Kate Anderson Alvin Albert Albert Camus Amazon Barnes Camus SARS
"albert  camus" Discussed on The Eric Metaxas Show

The Eric Metaxas Show

02:01 min | 1 year ago

"albert camus" Discussed on The Eric Metaxas Show

"The Germans bought into this stupid idea. They thought, hey, we're German, which means we're Lutheran, which means Luther invented Christianity as far as we're concerned. He invented this idea of grace, grace means I don't have to do anything, and that's that. And of course, Bonham wrote about cheap grace and the idea that if you don't really understand grace, you treat it like nothing. You know, you treat what God has done for you like nothing, which means you don't get it, which means you don't believe which means forget about grace. There's no grace because you have an appropriate degree. I really believe for other reasons the church in America today has done the same thing. I think there are different reasons, but there are tons of people who've excoriated people like me and Frank and said, you've made an idol of politics. You've made an idol of Donald Trump. You know, ridiculous things. And the point is no, we just believe that our faith touches everything. It's not some little parochial religious thing that stays in the corner, like the official church is doing China. It's something that has to come out of the church and live everywhere. We have a free exercise of religion, freedom to do that.
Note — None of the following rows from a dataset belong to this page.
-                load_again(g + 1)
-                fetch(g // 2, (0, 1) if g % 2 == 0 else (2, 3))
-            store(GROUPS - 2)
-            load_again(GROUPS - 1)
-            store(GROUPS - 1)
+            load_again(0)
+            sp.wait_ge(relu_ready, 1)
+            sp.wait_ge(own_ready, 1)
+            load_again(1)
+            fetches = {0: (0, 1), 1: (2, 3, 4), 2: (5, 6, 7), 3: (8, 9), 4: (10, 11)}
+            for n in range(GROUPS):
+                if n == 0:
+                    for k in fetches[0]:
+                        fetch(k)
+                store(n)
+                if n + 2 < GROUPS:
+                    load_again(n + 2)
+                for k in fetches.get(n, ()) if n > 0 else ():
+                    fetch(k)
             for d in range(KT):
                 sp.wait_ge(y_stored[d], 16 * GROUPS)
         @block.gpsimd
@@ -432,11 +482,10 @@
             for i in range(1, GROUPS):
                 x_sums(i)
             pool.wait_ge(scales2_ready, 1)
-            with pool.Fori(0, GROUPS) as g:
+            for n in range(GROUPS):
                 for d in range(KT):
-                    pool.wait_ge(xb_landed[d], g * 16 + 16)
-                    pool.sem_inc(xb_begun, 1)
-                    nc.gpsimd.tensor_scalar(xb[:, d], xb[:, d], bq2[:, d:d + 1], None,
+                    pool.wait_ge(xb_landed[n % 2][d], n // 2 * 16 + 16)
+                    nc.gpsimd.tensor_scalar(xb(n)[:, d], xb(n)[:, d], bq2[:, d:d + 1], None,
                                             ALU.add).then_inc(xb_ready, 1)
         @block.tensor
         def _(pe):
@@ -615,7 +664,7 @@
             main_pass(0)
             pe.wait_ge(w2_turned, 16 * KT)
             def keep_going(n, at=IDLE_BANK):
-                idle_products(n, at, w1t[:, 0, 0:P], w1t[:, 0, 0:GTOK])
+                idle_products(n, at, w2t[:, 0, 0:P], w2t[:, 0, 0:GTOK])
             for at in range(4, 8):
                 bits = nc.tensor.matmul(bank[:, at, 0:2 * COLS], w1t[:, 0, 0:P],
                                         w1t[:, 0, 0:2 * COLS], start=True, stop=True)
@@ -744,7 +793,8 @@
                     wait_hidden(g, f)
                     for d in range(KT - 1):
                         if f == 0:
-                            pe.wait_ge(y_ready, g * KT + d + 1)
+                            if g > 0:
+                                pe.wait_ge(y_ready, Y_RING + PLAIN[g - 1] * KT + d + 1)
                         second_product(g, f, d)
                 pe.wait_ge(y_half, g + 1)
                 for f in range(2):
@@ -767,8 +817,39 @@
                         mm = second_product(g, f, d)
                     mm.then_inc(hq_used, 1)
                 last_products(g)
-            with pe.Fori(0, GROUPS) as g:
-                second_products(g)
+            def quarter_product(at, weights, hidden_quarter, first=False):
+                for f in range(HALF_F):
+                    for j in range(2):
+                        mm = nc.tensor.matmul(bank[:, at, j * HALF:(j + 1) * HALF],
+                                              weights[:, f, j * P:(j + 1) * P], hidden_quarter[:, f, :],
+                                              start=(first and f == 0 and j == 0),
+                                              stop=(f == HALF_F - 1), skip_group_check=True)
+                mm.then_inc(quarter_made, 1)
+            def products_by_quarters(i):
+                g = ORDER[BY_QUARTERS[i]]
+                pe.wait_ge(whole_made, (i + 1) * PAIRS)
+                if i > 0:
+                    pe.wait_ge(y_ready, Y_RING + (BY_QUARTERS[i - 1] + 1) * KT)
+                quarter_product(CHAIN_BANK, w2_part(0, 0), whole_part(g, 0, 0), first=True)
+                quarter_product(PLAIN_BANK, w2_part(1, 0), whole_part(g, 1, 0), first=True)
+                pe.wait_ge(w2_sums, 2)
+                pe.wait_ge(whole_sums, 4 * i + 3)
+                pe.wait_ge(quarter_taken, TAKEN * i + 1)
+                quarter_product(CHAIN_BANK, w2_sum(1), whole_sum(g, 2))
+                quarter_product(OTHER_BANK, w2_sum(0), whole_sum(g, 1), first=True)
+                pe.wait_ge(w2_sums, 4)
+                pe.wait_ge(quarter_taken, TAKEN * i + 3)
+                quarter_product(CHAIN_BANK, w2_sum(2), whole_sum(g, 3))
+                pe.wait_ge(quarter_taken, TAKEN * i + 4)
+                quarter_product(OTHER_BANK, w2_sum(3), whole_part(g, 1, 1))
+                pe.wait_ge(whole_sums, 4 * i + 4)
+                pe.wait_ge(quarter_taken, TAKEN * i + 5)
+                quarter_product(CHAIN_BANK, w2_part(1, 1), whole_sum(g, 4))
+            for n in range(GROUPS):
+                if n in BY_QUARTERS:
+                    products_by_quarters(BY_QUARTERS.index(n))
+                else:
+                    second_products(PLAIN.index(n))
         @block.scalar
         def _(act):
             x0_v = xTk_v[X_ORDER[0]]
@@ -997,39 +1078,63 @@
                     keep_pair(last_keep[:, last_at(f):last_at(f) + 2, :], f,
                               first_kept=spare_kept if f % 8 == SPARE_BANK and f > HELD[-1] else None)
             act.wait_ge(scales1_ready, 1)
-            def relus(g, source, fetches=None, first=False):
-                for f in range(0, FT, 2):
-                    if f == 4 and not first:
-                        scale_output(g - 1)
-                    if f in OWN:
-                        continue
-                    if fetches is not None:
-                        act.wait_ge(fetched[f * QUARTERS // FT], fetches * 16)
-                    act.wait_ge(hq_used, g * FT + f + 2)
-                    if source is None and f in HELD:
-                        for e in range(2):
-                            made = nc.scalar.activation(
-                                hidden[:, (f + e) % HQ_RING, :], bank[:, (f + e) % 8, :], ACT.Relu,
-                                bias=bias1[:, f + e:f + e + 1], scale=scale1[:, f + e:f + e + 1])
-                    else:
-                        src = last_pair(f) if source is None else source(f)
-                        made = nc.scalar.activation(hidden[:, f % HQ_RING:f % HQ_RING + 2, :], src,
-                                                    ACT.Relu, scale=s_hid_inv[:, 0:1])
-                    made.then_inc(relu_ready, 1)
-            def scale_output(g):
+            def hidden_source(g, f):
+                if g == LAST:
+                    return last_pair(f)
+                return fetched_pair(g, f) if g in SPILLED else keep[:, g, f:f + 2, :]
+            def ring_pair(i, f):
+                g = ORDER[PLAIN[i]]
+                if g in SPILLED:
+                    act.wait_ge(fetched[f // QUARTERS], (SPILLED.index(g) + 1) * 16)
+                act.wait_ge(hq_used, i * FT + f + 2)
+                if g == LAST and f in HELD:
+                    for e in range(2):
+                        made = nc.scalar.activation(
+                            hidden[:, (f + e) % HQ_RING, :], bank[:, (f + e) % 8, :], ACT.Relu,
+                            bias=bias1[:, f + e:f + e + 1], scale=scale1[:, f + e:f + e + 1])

So if you keep it in this little religious theological corner, then it's phony. It's abbreviated faith. If you don't live it out in the school, on the workplace, on the radio, on the whatever it is, if you don't do that, you don't really believe it. Your phony. So when people talk about, I just want to preach the gospel. I don't want to be I don't want to be political. We think that's just stupid. That makes no sense. Because if you're a Jew in a boxcar going to Treblinka or Auschwitz, you think, you know, I would love it if there was some Christians out there on the other side of this boxcar who believed what they said and would get political and stand up against the system that is sending me my family to death. That means getting political.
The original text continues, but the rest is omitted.